#### Supplied records ####

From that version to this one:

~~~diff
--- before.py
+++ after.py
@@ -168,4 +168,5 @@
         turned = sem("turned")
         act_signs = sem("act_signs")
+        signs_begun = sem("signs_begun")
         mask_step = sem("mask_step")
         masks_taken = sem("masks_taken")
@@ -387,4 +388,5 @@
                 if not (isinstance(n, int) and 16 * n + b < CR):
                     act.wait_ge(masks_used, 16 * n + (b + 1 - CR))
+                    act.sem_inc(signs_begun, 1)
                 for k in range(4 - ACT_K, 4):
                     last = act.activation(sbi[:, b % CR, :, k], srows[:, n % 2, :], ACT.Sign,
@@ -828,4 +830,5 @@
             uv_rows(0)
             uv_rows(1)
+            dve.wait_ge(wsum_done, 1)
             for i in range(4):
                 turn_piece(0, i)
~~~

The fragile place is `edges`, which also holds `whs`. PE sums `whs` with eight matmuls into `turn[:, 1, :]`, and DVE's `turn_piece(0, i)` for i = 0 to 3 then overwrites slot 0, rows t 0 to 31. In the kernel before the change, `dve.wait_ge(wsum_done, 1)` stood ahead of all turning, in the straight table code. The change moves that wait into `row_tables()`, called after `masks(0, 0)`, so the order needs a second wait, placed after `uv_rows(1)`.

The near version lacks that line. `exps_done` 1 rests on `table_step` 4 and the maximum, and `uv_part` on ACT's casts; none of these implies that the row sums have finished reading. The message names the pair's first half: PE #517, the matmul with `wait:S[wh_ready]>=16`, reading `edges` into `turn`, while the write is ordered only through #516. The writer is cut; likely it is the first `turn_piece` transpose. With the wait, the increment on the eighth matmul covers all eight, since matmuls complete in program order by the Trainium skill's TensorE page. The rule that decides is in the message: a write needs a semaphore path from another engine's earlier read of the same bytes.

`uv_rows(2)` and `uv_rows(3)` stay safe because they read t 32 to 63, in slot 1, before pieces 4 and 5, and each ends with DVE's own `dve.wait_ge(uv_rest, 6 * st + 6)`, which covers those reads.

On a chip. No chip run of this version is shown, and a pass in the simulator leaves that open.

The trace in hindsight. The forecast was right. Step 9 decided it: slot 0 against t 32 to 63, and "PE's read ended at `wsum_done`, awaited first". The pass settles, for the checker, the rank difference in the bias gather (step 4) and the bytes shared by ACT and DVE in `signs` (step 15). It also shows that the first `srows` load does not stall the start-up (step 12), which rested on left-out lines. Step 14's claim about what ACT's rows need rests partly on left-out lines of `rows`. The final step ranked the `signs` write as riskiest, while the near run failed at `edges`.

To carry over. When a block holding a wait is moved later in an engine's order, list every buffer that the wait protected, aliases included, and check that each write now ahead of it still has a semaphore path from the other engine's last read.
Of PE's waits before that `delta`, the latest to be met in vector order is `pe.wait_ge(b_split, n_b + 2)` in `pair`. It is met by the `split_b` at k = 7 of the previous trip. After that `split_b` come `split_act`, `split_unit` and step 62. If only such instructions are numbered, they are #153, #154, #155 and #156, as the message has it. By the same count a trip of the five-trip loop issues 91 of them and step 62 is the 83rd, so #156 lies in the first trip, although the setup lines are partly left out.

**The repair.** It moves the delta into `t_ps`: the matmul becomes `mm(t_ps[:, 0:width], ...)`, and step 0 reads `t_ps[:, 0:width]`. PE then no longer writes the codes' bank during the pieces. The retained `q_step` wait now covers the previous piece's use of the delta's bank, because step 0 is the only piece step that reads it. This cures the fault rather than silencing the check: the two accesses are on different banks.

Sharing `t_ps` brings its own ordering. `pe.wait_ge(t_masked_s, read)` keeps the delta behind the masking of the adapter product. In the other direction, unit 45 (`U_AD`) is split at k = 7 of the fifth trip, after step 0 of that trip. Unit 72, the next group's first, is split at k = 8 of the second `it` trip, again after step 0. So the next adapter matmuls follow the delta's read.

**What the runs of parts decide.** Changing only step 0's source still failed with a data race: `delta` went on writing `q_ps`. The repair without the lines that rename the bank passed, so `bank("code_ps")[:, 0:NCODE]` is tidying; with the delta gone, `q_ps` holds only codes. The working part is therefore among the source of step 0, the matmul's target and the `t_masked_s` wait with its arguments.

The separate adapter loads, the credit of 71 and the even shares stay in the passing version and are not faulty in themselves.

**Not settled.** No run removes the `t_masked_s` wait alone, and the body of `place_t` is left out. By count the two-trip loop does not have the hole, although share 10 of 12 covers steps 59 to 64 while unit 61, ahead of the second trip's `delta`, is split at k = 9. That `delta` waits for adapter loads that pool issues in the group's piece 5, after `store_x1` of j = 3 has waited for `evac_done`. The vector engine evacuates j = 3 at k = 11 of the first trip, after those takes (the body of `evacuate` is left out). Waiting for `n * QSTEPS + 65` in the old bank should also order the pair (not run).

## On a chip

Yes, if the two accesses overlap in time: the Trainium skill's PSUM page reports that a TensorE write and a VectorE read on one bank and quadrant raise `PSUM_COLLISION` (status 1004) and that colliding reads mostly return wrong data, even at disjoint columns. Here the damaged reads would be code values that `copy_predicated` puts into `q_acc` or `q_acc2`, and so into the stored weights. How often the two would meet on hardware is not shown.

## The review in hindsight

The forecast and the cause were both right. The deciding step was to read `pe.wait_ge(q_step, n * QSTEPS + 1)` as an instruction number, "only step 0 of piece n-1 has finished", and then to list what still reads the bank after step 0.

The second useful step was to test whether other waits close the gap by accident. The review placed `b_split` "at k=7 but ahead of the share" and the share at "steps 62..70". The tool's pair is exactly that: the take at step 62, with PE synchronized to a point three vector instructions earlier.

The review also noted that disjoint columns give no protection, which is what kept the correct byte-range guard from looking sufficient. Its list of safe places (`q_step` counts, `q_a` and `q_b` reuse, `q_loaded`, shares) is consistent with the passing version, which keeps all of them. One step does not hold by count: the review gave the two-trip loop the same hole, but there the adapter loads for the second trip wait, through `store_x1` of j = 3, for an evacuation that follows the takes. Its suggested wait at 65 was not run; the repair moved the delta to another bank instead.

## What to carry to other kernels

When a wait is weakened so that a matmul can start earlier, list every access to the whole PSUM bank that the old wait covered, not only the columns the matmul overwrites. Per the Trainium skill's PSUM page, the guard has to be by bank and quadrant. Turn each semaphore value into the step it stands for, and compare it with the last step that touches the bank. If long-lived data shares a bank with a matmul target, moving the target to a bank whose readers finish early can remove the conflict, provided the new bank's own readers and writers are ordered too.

####

Each record is to be restated word for word.

From that version to this one:

~~~diff
--- before.py
+++ after.py
@@ -168,4 +168,5 @@
         turned = sem("turned")
         act_signs = sem("act_signs")
+        signs_begun = sem("signs_begun")
         mask_step = sem("mask_step")
         masks_taken = sem("masks_taken")
@@ -387,4 +388,5 @@
                 if not (isinstance(n, int) and 16 * n + b < CR):
                     act.wait_ge(masks_used, 16 * n + (b + 1 - CR))
+                    act.sem_inc(signs_begun, 1)
                 for k in range(4 - ACT_K, 4):
                     last = act.activation(sbi[:, b % CR, :, k], srows[:, n % 2, :], ACT.Sign,
@@ -828,4 +830,5 @@
             uv_rows(0)
             uv_rows(1)
+            dve.wait_ge(wsum_done, 1)
             for i in range(4):
                 turn_piece(0, i)
~~~

The fragile place is `edges`, which also holds `whs`. PE sums `whs` with eight matmuls into `turn[:, 1, :]`, and DVE's `turn_piece(0, i)` for i = 0 to 3 then overwrites slot 0, rows t 0 to 31. In the kernel before the change, `dve.wait_ge(wsum_done, 1)` stood ahead of all turning, in the straight table code. The change moves that wait into `row_tables()`, called after `masks(0, 0)`, so the order needs a second wait, placed after `uv_rows(1)`.

The near version lacks that line. `exps_done` 1 rests on `table_step` 4 and the maximum, and `uv_part` on ACT's casts; none of these implies that the row sums have finished reading. The message names the pair's first half: PE #517, the matmul with `wait:S[wh_ready]>=16`, reading `edges` into `turn`, while the write is ordered only through #516. The writer is cut; likely it is the first `turn_piece` transpose. With the wait, the increment on the eighth matmul covers all eight, since matmuls complete in program order by the Trainium skill's TensorE page. The rule that decides is in the message: a write needs a semaphore path from another engine's earlier read of the same bytes.

`uv_rows(2)` and `uv_rows(3)` stay safe because they read t 32 to 63, in slot 1, before pieces 4 and 5, and each ends with DVE's own `dve.wait_ge(uv_rest, 6 * st + 6)`, which covers those reads.

On a chip. No chip run of this version is shown, and a pass in the simulator leaves that open.

The trace in hindsight. The forecast was right. Step 9 decided it: slot 0 against t 32 to 63, and "PE's read ended at `wsum_done`, awaited first". The pass settles, for the checker, the rank difference in the bias gather (step 4) and the bytes shared by ACT and DVE in `signs` (step 15). It also shows that the first `srows` load does not stall the start-up (step 12), which rested on left-out lines. Step 14's claim about what ACT's rows need rests partly on left-out lines of `rows`. The final step ranked the `signs` write as riskiest, while the near run failed at `edges`.

To carry over. When a block holding a wait is moved later in an engine's order, list every buffer that the wait protected, aliases included, and check that each write now ahead of it still has a semaphore path from the other engine's last read.
Of PE's waits before that `delta`, the latest to be met in vector order is `pe.wait_ge(b_split, n_b + 2)` in `pair`. It is met by the `split_b` at k = 7 of the previous trip. After that `split_b` come `split_act`, `split_unit` and step 62. If only such instructions are numbered, they are #153, #154, #155 and #156, as the message has it. By the same count a trip of the five-trip loop issues 91 of them and step 62 is the 83rd, so #156 lies in the first trip, although the setup lines are partly left out.

**The repair.** It moves the delta into `t_ps`: the matmul becomes `mm(t_ps[:, 0:width], ...)`, and step 0 reads `t_ps[:, 0:width]`. PE then no longer writes the codes' bank during the pieces. The retained `q_step` wait now covers the previous piece's use of the delta's bank, because step 0 is the only piece step that reads it. This cures the fault rather than silencing the check: the two accesses are on different banks.

Sharing `t_ps` brings its own ordering. `pe.wait_ge(t_masked_s, read)` keeps the delta behind the masking of the adapter product. In the other direction, unit 45 (`U_AD`) is split at k = 7 of the fifth trip, after step 0 of that trip. Unit 72, the next group's first, is split at k = 8 of the second `it` trip, again after step 0. So the next adapter matmuls follow the delta's read.

**What the runs of parts decide.** Changing only step 0's source still failed with a data race: `delta` went on writing `q_ps`. The repair without the lines that rename the bank passed, so `bank("code_ps")[:, 0:NCODE]` is tidying; with the delta gone, `q_ps` holds only codes. The working part is therefore among the source of step 0, the matmul's target and the `t_masked_s` wait with its arguments.

The separate adapter loads, the credit of 71 and the even shares stay in the passing version and are not faulty in themselves.

**Not settled.** No run removes the `t_masked_s` wait alone, and the body of `place_t` is left out. By count the two-trip loop does not have the hole, although share 10 of 12 covers steps 59 to 64 while unit 61, ahead of the second trip's `delta`, is split at k = 9. That `delta` waits for adapter loads that pool issues in the group's piece 5, after `store_x1` of j = 3 has waited for `evac_done`. The vector engine evacuates j = 3 at k = 11 of the first trip, after those takes (the body of `evacuate` is left out). Waiting for `n * QSTEPS + 65` in the old bank should also order the pair (not run).

## On a chip

Yes, if the two accesses overlap in time: the Trainium skill's PSUM page reports that a TensorE write and a VectorE read on one bank and quadrant raise `PSUM_COLLISION` (status 1004) and that colliding reads mostly return wrong data, even at disjoint columns. Here the damaged reads would be code values that `copy_predicated` puts into `q_acc` or `q_acc2`, and so into the stored weights. How often the two would meet on hardware is not shown.

## The review in hindsight

The forecast and the cause were both right. The deciding step was to read `pe.wait_ge(q_step, n * QSTEPS + 1)` as an instruction number, "only step 0 of piece n-1 has finished", and then to list what still reads the bank after step 0.

The second useful step was to test whether other waits close the gap by accident. The review placed `b_split` "at k=7 but ahead of the share" and the share at "steps 62..70". The tool's pair is exactly that: the take at step 62, with PE synchronized to a point three vector instructions earlier.

The review also noted that disjoint columns give no protection, which is what kept the correct byte-range guard from looking sufficient. Its list of safe places (`q_step` counts, `q_a` and `q_b` reuse, `q_loaded`, shares) is consistent with the passing version, which keeps all of them. One step does not hold by count: the review gave the two-trip loop the same hole, but there the adapter loads for the second trip wait, through `store_x1` of j = 3, for an evacuation that follows the takes. Its suggested wait at 65 was not run; the repair moved the delta to another bank instead.

## What to carry to other kernels

When a wait is weakened so that a matmul can start earlier, list every access to the whole PSUM bank that the old wait covered, not only the columns the matmul overwrites. Per the Trainium skill's PSUM page, the guard has to be by bank and quadrant. Turn each semaphore value into the step it stands for, and compare it with the last step that touches the bank. If long-lived data shares a bank with a matmul target, moving the target to a bank whose readers finish early can remove the conflict, provided the new bank's own readers and writers are ordered too.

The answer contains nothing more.